内容紹介:かつて思考の行為はラテン語を用いて、スコラの枠組の中で営まれていた。十八世紀に至ってドイツ語の学術語の形成が始まり、やがてカントを生むドイツ思想が自発する。この辞典は、こうして現れるドイツ語学術語とその元をなすラテン語とを当時の学術書から収集してコンピュータ処理を施したもの。哲学・神学・法学・数学・文法学等諸分野に亘る。

欧語書名:Onomasticon philosophicum latinoteutonicum et teutonicolatinum.

序文より:この学術語彙辞典の出典は、18世紀ドイツの哲学書が中心となっているが、収録している分野は以下の通りである。哲学(存在論・形而上学)、神学、論理学、倫理学、法学、美学、文芸学、解釈学、言語学、文法学、修辞学、数学(数論・幾何学)、自然哲学、占星術、心理学。特に哲学関係では、ヴォルフ、バウムガルテン、カントの主要著作のほとんどを網羅している。しかし、これで満足すべき状態に到達したわけではない。〔・・・〕この学術語彙辞典は私家版(第一版1986年9月、第二版1987年2月)を前身とし、そこでの蓄積を基礎にしている。
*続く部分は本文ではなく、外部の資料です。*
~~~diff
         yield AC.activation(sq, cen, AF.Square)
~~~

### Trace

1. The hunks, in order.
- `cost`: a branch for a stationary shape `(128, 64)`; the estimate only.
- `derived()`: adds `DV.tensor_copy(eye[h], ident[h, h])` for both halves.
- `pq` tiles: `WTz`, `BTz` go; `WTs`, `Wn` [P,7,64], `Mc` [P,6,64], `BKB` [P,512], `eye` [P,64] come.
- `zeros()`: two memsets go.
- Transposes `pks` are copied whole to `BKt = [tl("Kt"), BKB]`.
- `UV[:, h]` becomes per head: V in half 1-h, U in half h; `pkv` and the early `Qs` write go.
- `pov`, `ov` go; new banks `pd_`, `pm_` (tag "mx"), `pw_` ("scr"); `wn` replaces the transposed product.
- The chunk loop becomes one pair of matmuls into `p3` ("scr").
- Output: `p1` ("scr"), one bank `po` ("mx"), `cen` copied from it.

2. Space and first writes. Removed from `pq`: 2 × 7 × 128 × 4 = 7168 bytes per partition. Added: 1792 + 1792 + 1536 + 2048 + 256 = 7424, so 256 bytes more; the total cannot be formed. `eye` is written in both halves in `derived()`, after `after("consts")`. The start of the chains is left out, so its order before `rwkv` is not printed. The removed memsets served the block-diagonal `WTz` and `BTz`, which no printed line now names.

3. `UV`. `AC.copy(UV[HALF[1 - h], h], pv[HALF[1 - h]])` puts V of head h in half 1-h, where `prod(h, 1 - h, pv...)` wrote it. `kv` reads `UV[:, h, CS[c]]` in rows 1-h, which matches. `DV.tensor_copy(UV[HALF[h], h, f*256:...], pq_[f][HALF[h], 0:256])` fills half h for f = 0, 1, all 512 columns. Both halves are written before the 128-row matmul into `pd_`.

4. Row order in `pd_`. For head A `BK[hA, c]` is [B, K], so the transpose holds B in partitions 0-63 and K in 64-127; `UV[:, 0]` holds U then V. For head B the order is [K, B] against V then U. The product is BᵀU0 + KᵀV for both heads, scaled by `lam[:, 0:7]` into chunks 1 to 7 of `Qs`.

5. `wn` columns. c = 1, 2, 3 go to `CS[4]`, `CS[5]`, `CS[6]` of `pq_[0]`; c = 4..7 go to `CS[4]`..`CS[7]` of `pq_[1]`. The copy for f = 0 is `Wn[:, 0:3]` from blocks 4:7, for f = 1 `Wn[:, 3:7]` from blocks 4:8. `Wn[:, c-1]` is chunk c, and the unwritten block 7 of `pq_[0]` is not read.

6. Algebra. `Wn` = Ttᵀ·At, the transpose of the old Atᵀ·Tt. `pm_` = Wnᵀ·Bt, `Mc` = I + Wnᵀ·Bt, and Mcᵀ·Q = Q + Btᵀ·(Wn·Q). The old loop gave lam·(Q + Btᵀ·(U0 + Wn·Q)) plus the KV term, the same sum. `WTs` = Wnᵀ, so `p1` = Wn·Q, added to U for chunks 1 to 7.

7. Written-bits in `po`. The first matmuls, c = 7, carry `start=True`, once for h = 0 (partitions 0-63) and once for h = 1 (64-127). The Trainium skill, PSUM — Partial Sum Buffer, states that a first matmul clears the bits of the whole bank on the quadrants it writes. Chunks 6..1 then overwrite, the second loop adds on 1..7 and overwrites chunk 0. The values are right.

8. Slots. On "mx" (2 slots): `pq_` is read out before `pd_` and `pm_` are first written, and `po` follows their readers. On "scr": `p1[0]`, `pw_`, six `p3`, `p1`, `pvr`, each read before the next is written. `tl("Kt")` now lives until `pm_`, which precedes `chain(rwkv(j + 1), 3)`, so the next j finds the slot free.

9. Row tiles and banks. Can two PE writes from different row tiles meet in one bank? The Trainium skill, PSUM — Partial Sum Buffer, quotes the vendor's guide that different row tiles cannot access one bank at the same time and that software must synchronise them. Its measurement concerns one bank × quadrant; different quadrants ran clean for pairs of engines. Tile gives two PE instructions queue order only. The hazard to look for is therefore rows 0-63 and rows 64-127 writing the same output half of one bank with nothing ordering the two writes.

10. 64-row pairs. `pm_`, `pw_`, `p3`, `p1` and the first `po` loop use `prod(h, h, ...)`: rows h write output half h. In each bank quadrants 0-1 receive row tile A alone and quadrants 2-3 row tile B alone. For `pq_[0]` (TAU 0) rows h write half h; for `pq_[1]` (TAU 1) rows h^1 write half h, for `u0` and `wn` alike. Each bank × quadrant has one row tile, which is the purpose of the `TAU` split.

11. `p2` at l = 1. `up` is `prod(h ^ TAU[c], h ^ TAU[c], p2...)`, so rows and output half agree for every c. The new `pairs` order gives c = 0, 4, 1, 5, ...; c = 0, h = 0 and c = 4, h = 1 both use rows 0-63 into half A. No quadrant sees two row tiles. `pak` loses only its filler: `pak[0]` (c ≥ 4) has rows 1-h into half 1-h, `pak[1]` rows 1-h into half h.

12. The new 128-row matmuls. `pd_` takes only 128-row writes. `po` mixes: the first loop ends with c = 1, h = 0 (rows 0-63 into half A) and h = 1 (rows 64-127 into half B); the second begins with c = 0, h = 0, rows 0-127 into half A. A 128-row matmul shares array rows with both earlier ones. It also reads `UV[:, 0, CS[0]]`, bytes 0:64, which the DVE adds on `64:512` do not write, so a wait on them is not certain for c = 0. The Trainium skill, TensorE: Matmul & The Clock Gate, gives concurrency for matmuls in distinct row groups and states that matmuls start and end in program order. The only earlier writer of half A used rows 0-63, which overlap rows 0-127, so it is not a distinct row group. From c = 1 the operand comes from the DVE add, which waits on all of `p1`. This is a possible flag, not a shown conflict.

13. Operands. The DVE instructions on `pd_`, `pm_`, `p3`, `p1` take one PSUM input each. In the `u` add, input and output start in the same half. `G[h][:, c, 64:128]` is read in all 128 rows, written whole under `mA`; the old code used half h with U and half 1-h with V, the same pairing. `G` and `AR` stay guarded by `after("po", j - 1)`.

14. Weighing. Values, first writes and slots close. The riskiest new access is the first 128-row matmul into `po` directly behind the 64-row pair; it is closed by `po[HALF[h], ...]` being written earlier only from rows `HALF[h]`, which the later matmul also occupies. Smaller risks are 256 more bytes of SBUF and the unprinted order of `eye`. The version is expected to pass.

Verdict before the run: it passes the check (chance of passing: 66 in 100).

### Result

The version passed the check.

補足:『季刊哲学6号=生け捕りキーワード'89』の表紙にはデスクトップパソコン(エプソン製かもしれない)やシステムコンポ(ケンウッドのロゴが見える)らしきものと並んで『羅独辞典』が置かれている写真があしらわれている。目次の欄外には「表紙の写真は「生け捕りキーワード」が接続されるデータベース「羅独-独羅学術語彙辞典」(哲学書房)」とある。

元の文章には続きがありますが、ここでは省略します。